そのムラの外からやってきた人がその昔話に興味を持ち、ムラの歴史に詳しくないその人は、まずその歴史を研究して、その背景と共にその昔話をムラの人たちやその外の人たちに語りました。ムラの人たちもその昔話を新たな気持ちで聞く事が出来ました。
この本を読んだ感想がこんな感じです。
以前から読みたかったのですが、単行本しかなくて、文庫本になるのを待ってました。
これは紫式部日記をベースにした紫式部の独白、という形の小説です。
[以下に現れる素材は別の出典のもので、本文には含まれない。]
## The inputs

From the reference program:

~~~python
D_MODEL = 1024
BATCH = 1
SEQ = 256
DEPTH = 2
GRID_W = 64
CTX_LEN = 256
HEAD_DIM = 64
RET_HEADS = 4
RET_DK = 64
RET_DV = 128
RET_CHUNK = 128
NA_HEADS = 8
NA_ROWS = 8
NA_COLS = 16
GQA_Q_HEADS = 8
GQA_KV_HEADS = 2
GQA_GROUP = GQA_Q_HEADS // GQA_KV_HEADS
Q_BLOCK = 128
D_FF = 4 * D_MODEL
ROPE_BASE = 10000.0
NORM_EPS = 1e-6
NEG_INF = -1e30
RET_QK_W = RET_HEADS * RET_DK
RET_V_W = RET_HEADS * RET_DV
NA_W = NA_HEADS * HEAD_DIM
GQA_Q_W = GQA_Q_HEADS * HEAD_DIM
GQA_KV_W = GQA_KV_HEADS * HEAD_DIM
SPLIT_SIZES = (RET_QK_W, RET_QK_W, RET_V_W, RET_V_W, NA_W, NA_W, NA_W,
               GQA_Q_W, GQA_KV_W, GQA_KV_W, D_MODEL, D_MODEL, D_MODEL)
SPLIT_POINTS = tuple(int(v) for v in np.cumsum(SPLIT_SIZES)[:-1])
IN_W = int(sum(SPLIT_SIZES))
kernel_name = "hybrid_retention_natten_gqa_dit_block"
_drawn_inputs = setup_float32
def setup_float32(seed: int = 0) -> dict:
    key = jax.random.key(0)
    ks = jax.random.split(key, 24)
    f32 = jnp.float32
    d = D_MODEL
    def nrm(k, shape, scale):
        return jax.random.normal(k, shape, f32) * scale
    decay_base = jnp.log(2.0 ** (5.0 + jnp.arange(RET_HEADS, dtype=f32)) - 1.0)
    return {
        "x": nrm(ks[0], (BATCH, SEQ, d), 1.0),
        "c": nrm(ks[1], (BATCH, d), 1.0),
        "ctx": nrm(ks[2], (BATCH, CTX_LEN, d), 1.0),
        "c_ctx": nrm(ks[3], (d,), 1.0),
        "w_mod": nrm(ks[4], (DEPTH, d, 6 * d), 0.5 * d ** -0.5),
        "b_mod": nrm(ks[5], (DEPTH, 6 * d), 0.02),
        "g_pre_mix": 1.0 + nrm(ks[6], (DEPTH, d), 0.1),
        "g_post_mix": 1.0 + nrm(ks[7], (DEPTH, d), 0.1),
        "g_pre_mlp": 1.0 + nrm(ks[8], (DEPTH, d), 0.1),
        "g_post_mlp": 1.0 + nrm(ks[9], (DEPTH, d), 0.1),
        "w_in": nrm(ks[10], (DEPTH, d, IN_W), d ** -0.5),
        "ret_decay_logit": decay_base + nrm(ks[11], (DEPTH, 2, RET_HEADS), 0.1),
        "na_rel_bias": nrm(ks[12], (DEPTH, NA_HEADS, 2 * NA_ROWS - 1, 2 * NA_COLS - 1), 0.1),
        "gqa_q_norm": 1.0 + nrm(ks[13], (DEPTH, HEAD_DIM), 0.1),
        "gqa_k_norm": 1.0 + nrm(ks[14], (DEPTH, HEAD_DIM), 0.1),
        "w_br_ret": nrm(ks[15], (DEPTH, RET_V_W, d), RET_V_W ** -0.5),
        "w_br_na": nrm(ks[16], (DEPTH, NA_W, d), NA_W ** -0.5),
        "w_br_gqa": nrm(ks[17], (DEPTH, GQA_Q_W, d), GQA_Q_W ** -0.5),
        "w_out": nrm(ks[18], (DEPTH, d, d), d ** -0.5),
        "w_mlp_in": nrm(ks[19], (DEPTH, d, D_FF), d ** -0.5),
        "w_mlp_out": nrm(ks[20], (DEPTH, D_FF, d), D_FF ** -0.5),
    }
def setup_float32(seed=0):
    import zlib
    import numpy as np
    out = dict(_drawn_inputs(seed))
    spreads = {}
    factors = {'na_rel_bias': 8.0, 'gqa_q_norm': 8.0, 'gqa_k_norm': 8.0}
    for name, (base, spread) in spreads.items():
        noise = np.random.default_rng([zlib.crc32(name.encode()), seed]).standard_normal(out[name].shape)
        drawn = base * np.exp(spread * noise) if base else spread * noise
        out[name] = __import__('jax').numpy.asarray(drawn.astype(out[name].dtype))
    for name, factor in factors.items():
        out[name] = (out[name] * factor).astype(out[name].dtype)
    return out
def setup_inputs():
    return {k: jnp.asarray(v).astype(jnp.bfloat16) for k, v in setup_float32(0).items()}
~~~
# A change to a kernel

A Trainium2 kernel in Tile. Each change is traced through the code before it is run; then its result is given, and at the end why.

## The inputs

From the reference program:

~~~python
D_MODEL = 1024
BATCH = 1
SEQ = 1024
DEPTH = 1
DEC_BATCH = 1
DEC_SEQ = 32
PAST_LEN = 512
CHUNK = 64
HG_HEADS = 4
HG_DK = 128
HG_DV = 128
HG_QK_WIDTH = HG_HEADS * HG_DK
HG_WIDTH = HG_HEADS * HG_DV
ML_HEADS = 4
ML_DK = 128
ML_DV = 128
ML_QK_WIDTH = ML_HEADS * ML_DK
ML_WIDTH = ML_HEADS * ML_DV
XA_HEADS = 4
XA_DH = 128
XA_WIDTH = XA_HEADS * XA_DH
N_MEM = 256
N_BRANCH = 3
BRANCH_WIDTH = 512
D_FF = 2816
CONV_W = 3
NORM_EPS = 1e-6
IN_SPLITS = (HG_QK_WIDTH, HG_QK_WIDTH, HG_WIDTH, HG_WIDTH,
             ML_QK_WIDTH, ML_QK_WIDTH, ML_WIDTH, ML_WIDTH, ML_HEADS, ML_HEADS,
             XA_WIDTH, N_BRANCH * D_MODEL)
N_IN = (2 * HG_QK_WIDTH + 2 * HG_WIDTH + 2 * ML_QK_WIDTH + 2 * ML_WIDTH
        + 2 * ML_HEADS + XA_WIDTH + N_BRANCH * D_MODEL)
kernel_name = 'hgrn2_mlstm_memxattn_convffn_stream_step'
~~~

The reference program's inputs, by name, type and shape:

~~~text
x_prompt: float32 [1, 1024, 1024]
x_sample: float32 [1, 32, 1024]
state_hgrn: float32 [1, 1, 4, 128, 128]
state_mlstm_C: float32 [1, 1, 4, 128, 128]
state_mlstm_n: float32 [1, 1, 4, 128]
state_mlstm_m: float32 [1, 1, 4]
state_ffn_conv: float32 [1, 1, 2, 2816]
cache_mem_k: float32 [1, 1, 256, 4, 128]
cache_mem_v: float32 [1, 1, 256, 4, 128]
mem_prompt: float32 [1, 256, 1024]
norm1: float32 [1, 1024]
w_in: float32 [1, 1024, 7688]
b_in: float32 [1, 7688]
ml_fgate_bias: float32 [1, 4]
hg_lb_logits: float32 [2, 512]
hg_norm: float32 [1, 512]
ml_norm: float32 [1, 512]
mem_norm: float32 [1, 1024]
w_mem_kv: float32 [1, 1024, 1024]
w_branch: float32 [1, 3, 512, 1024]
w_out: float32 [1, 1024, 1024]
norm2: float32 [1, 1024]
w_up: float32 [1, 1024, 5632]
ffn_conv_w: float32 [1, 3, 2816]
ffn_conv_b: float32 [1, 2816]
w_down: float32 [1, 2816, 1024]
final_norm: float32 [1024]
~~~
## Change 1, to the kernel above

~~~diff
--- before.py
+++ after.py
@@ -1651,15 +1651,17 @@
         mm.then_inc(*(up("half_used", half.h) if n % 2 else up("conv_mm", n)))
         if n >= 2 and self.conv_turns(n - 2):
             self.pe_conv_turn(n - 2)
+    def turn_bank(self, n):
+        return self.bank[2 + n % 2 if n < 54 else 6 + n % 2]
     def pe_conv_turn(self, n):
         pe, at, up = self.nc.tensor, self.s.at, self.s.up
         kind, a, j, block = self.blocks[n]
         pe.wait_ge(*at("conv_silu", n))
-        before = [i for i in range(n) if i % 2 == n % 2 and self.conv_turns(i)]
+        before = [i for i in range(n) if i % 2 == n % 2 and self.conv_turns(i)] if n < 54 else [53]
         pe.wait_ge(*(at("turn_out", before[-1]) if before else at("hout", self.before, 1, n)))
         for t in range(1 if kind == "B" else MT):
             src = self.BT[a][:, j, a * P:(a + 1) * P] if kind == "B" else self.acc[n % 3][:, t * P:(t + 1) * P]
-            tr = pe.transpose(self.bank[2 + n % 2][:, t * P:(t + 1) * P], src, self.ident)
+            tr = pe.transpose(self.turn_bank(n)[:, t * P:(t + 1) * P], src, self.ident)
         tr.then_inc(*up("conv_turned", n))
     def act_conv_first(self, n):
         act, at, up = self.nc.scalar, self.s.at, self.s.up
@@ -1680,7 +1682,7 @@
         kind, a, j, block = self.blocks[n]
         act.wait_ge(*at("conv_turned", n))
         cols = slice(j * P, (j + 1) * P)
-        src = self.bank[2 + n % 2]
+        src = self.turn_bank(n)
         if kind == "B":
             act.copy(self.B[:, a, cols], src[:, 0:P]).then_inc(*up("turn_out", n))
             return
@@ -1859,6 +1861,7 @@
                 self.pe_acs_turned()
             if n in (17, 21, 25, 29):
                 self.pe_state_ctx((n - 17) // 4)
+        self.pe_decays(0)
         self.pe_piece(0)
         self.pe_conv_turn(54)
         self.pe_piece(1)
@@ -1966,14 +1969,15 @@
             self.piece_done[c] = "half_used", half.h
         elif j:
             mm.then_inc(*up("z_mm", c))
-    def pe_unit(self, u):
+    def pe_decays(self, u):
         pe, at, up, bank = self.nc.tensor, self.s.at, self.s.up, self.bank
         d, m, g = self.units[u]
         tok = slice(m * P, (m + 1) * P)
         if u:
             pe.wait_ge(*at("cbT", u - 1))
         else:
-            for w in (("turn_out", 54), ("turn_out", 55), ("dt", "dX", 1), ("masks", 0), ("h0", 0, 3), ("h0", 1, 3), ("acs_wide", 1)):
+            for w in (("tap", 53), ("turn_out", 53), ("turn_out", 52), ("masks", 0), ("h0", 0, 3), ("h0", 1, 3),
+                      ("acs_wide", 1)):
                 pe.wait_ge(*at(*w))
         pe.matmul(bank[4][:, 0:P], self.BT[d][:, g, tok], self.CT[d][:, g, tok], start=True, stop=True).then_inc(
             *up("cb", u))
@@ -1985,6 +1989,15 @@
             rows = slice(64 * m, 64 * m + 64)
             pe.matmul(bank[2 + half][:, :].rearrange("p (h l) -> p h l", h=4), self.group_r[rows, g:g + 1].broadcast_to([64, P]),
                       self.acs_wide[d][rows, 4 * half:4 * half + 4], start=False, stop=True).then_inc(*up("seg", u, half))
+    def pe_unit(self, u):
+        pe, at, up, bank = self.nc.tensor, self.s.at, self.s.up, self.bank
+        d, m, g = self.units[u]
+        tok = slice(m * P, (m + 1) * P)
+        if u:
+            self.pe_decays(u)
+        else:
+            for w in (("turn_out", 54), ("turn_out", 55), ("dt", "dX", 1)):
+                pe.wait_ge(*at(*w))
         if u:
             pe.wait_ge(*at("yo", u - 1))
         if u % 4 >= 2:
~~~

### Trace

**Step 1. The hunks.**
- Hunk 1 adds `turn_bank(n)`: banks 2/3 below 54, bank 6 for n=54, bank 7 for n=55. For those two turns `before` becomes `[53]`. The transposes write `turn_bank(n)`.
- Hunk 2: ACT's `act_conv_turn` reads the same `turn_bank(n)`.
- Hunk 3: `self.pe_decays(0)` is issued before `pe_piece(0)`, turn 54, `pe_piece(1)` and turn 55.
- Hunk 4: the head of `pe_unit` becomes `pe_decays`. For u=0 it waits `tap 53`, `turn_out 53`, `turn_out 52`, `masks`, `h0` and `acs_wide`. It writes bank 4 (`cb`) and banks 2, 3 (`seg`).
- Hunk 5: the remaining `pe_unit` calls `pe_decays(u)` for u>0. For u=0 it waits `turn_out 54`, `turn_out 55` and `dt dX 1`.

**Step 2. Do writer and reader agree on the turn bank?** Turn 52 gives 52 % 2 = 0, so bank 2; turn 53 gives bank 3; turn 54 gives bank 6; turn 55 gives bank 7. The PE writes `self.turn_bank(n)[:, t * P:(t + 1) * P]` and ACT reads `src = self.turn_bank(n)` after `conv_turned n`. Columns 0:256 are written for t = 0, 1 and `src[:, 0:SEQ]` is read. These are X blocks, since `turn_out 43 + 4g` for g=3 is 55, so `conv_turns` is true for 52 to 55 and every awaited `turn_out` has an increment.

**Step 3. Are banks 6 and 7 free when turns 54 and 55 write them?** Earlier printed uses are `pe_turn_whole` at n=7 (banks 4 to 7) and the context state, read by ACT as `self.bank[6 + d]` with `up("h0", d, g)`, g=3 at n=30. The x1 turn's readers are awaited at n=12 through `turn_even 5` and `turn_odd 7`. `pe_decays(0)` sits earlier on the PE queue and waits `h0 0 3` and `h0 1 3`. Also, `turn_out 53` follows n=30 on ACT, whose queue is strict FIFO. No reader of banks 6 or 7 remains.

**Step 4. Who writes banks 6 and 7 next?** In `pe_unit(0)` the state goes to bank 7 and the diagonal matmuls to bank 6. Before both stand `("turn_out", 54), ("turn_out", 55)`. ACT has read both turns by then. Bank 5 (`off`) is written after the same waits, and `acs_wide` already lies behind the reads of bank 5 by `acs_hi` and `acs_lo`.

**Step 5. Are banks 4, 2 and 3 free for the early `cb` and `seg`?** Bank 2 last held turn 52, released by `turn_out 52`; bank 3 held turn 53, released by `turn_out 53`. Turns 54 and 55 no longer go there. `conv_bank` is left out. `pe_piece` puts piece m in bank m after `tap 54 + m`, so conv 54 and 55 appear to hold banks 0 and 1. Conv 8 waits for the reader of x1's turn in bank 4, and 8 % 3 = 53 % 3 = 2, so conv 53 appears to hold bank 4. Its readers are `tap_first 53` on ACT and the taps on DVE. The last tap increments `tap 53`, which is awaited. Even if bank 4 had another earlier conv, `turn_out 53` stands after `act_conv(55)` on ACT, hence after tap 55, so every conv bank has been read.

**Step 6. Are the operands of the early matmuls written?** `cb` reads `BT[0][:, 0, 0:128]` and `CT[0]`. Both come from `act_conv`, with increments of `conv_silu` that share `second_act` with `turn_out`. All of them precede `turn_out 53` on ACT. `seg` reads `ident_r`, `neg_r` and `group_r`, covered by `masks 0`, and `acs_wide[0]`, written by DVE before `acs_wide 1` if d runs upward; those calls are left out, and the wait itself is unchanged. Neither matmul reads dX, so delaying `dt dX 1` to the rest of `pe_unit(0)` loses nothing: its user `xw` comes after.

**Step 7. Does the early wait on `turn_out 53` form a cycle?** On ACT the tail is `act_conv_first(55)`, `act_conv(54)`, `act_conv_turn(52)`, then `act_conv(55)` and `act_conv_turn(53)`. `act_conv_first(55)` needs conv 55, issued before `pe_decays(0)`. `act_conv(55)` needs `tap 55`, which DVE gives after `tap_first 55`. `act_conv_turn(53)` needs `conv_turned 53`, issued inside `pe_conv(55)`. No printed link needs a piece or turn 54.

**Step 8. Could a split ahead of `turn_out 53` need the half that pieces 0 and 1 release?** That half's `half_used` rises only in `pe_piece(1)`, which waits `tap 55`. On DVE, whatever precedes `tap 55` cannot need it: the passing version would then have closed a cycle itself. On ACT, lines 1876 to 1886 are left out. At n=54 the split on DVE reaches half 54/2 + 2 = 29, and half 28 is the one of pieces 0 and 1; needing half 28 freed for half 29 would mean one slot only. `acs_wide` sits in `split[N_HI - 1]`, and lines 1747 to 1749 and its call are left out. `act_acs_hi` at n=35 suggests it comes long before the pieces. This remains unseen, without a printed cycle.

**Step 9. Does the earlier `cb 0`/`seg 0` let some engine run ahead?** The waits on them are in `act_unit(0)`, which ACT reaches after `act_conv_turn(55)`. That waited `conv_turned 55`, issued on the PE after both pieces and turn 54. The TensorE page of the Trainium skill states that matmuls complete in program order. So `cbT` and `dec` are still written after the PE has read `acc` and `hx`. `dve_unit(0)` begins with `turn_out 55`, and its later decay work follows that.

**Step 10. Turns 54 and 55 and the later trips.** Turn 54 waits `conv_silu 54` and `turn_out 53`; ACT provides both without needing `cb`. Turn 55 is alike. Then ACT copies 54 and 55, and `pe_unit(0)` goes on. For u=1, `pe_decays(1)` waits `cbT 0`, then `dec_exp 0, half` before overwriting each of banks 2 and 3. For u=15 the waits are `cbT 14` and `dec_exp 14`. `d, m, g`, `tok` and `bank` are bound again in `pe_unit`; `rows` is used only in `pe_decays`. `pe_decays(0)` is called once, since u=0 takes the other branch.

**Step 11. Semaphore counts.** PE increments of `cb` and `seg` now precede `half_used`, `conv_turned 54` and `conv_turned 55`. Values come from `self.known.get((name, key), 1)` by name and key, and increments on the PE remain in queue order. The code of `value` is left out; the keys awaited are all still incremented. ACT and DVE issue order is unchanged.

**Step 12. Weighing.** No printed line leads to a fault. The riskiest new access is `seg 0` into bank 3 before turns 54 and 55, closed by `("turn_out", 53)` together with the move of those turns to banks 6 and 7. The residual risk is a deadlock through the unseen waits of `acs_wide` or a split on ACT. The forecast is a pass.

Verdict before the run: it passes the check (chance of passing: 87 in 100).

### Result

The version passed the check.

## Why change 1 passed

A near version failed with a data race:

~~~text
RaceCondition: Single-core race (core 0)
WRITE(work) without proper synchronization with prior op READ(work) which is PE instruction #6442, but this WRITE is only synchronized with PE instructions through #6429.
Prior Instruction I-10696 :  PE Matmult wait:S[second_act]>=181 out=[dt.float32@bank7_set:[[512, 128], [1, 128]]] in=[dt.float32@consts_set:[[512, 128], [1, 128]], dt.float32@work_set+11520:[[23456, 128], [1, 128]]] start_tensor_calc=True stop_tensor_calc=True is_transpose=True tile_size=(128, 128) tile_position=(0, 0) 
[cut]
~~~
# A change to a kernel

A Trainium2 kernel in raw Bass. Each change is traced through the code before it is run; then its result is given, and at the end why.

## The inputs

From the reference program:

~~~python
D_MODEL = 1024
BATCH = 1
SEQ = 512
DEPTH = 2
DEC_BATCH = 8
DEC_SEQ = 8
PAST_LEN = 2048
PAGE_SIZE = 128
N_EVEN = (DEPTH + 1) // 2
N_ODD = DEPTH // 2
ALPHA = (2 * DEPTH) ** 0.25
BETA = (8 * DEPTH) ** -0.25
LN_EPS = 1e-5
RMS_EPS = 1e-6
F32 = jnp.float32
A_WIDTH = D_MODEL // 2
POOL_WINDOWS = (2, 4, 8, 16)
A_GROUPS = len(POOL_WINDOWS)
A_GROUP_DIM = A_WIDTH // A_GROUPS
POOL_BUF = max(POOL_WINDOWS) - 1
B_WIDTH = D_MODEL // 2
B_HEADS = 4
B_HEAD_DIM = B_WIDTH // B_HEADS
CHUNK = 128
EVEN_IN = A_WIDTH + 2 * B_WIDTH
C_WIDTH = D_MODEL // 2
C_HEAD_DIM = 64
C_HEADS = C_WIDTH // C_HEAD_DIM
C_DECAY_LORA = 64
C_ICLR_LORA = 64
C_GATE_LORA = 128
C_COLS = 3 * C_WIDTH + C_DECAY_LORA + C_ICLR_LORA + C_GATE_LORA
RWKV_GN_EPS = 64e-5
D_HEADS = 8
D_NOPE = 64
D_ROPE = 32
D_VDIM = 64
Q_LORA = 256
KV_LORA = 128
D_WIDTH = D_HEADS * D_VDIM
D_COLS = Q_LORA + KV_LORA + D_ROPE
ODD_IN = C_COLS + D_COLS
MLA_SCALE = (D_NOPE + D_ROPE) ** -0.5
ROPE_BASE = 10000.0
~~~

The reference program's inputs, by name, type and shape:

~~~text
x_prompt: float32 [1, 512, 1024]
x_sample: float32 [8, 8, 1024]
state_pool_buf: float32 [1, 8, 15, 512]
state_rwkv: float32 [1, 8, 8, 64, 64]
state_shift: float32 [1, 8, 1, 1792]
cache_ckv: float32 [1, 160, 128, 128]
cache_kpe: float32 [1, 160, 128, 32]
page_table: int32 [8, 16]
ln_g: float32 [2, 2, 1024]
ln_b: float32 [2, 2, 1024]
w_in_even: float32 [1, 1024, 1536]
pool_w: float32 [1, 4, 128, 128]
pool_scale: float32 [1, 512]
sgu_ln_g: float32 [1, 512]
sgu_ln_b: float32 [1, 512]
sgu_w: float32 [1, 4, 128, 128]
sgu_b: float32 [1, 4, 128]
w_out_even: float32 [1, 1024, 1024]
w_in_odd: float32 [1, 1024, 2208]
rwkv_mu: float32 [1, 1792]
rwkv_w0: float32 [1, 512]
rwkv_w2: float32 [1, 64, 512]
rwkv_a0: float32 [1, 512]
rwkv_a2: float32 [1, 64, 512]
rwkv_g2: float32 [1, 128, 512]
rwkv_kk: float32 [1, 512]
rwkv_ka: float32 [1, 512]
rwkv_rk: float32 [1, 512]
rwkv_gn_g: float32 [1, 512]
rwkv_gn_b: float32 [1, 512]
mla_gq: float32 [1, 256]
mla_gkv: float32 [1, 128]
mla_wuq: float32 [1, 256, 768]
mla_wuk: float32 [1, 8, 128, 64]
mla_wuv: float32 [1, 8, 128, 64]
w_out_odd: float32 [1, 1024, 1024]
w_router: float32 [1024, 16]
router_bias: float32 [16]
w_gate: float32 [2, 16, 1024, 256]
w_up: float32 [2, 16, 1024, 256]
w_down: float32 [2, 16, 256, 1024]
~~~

もっとも、紫式部の娘がそのまた娘が、母から託された祖母の日記を読む、という意外な冒頭から始まるので、最初からえっ?という違和感に似たものも感じますが。
それに、各女性キャラクターに名前が付いているのも、違和感があるものの読んでいるうちにそれもなくなります(平安時代あたりの女性には個個の名前の記録がほとんど無いです)
あ、これはちょっと?う~んそうではないのでは?とか、その違和感とストーリー展開が融和し、尚且つ紫式部の仕えた時期とかが曖昧ではないので、背景が見えやすく理解がすんなり出来るのも、ライザさんの研究、文才のなせる業でしょう。
宇治十帖を執筆するあたりが、なかなか面白かったというか、う~ん、そうなのか~と興味深かったです。夢浮橋のラストでちょっと外国小説ぽいなあ、と思ってみたり。
読み終わったあと、
やっぱり田辺聖子の紫式部も読んでみたいなあ、という欲望も出ましたけど・・・。